Other customers want bridles personalized with their names. He also adds a coiled lariat for the roping horse crowd.

“No two are the same because no tire is the same,” Phill says. “They all fold differently. They have different textures, too.”

Stiffer tires make the heads stand up. Depending on where Phill locates the ears, the horse can look curious or spirited with its ears laid back.

In less than a year, Phill has made 400 horse swings. His goal this winter was to get 100 made in anticipation of spring sales. “Well, they all sold,” Phill says. “Up in Rosebud, he sold them all winter long.”

Daughter Marti is the test pilot for all of her father’s designs, including the first one he made. That model looked more like a dog, Phill says.

Successful as he’s been selling the horses, Phill doesn’t worry much about competition. That’s because making a horse swing from a tire is hard work, requiring at least 2-1/2 hours of labor per horse.

Phill begins by scrubbing off the road grime so parents don’t have to scrub it off their kids later. Then he grabs a piece of string marked at seemingly random intervals with duct tape. The string is his pattern, with the tape telling him where to begin a cut. All of the shaping is done by freehand, with Phill’s artist eye guiding the saw.

“About the only thing I measure is the board that goes on top,” Phill says. “Everything else just kind of happens. That’s a problem. I’d love to have help doing this. To me there’s nothing to it. But other people can’t seem to do it.”

When the shape is cut, the real work begins. Phill has to force the tire inside-out to form the head, seat and other parts. Clamps hold it in place long enough for Phill to drill the dozens of holes for bolts, hangers, mane and tail.

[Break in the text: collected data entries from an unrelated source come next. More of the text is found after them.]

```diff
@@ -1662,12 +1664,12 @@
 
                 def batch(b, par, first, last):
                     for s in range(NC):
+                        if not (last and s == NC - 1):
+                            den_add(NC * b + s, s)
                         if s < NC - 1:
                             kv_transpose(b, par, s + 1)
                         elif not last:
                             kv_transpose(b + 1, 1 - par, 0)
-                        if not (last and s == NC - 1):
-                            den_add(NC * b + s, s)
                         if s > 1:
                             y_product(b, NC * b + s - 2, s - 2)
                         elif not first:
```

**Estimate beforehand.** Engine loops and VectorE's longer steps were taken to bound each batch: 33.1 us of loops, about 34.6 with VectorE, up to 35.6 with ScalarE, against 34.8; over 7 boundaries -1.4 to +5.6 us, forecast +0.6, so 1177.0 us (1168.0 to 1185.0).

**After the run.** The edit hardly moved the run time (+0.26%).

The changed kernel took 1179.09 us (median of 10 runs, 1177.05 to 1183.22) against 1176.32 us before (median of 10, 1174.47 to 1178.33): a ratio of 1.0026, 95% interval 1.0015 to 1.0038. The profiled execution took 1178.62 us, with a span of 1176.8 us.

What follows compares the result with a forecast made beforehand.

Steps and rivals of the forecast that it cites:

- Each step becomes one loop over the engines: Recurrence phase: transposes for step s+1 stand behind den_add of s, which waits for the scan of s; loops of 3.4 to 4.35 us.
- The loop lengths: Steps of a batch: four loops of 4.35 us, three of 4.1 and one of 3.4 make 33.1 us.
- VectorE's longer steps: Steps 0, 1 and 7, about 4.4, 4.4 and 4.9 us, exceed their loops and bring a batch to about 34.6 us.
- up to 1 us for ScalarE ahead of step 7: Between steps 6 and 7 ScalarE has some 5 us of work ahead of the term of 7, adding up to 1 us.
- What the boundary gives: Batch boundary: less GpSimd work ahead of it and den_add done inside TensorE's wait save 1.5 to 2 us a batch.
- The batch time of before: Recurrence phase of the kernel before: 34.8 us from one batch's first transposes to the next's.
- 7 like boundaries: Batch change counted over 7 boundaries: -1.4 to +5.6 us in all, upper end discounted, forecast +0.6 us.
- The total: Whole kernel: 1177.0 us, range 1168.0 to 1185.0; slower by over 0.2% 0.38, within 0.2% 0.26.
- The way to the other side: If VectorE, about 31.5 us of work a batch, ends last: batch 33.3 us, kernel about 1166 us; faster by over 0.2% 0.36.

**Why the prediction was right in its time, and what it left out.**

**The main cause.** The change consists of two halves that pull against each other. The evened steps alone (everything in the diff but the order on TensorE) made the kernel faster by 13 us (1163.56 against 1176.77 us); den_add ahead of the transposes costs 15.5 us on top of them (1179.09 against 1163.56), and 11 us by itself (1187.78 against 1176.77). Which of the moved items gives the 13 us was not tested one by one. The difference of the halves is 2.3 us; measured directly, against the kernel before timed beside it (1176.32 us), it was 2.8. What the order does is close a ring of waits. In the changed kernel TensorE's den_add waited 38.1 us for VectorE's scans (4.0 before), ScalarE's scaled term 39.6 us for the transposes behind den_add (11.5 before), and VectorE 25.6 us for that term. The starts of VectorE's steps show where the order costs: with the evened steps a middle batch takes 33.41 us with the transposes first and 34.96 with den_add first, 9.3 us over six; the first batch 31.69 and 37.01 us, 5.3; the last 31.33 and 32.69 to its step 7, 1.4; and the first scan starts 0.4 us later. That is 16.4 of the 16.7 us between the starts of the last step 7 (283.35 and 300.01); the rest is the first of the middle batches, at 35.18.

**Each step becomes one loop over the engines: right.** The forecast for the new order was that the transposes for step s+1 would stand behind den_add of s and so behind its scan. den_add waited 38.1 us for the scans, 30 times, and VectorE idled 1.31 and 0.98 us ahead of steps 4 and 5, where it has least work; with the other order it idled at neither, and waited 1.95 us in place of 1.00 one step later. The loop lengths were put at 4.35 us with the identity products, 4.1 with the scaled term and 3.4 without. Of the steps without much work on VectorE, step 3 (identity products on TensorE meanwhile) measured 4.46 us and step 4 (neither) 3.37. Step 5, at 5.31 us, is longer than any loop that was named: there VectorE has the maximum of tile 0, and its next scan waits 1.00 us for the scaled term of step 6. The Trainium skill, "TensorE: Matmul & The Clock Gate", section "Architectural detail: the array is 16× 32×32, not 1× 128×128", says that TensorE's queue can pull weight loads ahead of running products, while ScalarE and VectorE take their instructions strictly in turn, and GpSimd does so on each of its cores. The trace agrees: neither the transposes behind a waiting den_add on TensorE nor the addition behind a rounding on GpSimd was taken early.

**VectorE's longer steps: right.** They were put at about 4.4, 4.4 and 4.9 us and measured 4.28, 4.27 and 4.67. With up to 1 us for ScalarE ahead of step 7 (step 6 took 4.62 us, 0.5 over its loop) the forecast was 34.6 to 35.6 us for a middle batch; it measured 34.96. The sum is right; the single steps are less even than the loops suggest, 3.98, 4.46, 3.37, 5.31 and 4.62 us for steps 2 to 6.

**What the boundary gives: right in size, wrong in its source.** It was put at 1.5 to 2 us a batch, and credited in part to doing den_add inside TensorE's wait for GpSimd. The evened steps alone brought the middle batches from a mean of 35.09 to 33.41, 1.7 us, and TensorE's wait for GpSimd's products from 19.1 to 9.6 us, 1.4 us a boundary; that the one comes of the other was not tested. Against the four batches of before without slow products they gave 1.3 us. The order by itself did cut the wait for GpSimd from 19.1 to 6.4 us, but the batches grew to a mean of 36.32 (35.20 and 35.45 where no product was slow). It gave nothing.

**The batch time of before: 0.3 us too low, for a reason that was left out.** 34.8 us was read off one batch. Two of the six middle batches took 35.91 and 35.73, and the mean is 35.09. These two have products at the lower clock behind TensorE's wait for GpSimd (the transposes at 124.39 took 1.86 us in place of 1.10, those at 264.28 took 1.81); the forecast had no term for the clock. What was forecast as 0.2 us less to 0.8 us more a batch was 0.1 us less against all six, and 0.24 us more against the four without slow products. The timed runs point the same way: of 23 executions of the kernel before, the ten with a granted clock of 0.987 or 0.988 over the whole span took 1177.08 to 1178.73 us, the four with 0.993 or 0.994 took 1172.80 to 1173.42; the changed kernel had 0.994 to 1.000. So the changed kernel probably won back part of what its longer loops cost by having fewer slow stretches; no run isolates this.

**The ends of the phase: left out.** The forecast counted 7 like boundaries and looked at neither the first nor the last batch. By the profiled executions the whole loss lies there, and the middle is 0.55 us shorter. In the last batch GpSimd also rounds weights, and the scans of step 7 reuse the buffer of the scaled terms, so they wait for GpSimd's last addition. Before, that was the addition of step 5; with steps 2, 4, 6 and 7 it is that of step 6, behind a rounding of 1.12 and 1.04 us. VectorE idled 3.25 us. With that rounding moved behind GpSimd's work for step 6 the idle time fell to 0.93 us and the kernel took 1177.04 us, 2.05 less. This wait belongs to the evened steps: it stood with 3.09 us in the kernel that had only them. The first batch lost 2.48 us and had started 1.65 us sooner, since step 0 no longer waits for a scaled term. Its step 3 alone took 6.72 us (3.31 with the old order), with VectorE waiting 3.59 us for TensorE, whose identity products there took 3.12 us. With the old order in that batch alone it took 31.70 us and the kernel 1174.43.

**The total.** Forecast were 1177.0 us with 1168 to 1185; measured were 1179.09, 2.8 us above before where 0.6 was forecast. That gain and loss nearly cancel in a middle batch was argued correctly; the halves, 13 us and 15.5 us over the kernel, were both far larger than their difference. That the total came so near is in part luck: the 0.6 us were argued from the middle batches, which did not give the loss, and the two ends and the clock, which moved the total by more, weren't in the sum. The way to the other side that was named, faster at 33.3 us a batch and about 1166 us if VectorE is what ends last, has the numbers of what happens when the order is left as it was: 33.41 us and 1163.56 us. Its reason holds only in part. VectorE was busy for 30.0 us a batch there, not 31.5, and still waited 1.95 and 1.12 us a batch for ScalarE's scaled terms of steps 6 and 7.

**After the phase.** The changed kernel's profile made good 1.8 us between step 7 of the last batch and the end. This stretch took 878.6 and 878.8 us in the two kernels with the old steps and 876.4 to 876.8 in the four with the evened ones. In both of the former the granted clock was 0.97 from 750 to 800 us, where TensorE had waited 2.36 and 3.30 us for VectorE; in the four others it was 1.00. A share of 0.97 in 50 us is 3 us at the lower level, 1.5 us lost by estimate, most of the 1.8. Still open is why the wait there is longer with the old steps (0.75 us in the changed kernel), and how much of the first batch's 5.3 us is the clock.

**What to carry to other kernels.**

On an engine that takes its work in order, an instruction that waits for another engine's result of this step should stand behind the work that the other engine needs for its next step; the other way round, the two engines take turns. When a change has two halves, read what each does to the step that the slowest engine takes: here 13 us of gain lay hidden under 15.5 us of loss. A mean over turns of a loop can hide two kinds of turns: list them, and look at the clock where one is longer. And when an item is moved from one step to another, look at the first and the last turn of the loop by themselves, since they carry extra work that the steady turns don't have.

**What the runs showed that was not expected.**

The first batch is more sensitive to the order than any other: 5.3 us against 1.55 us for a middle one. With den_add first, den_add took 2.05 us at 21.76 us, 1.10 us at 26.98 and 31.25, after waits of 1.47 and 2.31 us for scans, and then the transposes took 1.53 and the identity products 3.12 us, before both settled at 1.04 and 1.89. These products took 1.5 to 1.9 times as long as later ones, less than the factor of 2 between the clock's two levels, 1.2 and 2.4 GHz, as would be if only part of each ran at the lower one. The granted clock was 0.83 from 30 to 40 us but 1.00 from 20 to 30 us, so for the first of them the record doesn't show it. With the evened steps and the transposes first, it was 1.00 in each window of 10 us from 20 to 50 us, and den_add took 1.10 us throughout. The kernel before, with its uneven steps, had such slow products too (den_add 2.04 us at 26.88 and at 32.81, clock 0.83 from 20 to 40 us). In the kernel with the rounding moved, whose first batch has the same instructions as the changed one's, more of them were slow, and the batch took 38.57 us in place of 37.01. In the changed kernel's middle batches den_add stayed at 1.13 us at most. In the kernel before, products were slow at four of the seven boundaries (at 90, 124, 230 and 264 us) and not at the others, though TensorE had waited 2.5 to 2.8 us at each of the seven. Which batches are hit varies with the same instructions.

Great care is taken to ensure the swings are safe. The bolts are capped with safety nuts that won’t work loose. Rope to hang the swings is tested for 1,200 pounds. All sharp edges are smoothed with a grinder.

Early on, Phill discovered that modern steel-belted tires won’t work for his swings. The steel belts inevitably pushed through, forming tiny razor blades that would hurt little riders. So Phill only uses the old bias-ply tires with nylon or polyester belts that are rarely sold anymore.

Lavenda, Phill and Marti Sommers pose with a selection of Phill's creations.

That’s posed a real supply problem that keeps Phill scrounging in junkyards and running ads in area papers looking for tires. “You can’t be too choosy because the tires aren’t available,” he says. “Some are stiff and hard as a rock. An old snow tire, that’s the best. They are easy to work with and soft enough to shape.”

Before the horses leave, Phill gives them a coat of finish he created to keep them from deteriorating.

“One thing about these horses, they can be handed down from generation to generation,” he says. “They are going to be around for years and years. That’s an attraction for people. You’re not going to hurt it.”